### TASK INSTRUCTIONS
The word "adds": say how many lines of the data below contain it, and give the number alone.

Saved data entries

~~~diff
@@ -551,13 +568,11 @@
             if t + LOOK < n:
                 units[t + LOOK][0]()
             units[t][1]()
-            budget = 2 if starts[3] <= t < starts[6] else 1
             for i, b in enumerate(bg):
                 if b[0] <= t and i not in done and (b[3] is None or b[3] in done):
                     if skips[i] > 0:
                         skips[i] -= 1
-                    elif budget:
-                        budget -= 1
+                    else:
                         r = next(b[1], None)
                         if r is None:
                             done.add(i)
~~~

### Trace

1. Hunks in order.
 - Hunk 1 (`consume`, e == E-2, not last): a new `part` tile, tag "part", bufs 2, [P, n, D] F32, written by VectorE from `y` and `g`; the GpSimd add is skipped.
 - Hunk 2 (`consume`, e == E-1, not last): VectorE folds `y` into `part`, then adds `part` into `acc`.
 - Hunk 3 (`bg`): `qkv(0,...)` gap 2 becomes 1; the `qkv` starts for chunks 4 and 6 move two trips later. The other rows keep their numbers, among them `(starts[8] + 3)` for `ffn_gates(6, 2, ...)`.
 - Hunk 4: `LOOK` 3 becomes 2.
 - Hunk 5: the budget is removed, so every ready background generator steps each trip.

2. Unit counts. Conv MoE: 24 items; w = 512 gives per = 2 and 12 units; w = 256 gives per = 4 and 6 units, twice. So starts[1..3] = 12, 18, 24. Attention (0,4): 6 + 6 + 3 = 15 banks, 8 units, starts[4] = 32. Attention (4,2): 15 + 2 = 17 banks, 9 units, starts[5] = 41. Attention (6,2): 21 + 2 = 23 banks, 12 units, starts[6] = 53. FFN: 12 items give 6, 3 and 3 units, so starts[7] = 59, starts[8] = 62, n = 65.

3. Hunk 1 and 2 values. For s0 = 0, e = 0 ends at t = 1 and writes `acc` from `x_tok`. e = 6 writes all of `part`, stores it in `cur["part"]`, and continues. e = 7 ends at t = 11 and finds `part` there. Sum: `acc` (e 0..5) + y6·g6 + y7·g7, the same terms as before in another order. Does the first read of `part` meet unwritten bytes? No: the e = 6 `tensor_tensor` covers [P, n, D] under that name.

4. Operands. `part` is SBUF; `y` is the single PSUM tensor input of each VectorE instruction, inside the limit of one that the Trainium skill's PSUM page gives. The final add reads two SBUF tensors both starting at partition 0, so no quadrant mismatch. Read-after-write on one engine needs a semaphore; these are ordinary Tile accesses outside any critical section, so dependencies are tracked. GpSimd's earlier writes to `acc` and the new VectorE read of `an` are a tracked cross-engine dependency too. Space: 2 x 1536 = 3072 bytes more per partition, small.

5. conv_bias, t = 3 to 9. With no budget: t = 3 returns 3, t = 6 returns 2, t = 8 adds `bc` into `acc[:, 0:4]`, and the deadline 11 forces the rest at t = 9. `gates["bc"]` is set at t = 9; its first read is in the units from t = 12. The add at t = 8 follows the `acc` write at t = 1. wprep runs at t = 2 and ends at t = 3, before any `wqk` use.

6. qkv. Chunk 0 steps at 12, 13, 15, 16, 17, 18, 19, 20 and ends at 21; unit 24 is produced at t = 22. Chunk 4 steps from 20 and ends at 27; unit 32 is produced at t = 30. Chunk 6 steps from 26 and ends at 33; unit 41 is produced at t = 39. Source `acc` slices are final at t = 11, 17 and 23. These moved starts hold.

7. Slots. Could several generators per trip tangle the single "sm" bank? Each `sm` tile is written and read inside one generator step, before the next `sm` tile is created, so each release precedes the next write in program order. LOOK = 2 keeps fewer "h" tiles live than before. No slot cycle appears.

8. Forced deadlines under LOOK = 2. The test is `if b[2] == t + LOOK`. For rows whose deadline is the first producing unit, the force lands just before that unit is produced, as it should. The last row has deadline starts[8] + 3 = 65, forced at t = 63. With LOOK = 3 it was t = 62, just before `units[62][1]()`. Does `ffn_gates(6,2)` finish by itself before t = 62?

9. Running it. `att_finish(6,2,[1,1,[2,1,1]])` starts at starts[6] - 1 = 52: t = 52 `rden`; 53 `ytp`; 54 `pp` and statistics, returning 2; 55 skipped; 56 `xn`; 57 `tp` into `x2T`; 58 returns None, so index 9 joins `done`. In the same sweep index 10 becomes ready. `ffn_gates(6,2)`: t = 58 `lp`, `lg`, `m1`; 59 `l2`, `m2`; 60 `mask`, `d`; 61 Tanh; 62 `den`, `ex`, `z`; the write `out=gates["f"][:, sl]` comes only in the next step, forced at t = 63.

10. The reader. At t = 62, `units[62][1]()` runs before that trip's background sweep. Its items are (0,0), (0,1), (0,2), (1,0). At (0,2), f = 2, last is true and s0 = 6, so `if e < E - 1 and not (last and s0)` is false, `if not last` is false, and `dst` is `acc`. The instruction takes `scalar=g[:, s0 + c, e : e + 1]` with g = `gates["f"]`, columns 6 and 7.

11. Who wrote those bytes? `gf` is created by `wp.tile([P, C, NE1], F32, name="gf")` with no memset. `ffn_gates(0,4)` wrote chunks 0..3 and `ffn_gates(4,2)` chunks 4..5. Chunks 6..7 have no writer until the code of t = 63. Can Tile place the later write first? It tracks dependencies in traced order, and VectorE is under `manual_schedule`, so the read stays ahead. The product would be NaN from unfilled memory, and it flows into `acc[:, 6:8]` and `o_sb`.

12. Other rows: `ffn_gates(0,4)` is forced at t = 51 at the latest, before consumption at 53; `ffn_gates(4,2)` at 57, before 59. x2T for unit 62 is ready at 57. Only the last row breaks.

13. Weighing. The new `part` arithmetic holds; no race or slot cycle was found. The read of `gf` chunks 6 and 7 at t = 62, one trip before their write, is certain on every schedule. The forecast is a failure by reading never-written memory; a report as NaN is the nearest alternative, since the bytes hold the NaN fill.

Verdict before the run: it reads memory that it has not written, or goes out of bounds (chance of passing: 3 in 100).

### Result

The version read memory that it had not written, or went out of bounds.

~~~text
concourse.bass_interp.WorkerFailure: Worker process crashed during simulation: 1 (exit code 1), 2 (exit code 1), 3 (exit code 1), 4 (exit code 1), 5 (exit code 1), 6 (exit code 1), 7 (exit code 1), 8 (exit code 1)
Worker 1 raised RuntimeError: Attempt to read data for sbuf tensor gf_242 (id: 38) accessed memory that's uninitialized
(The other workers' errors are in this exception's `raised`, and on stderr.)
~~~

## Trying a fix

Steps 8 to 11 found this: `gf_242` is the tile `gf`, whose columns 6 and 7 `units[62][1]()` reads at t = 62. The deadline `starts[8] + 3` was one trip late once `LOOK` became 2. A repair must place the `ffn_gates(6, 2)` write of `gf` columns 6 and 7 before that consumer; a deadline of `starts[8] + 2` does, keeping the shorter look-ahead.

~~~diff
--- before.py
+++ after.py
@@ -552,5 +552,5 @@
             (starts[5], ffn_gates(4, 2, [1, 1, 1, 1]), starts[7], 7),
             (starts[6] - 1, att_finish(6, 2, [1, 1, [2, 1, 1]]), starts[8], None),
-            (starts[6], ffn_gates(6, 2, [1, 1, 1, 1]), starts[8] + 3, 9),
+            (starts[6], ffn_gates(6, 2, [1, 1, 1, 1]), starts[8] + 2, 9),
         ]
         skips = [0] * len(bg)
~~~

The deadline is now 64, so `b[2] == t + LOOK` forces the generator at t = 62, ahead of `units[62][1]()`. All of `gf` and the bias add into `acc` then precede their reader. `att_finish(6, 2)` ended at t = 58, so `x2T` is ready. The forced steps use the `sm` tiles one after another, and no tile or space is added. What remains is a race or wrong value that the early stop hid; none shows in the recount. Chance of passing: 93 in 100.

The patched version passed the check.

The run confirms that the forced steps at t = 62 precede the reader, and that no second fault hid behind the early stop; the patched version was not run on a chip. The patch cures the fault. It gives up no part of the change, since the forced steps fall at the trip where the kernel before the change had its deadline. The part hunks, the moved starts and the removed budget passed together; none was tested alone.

### EXERCISE ANSWER
2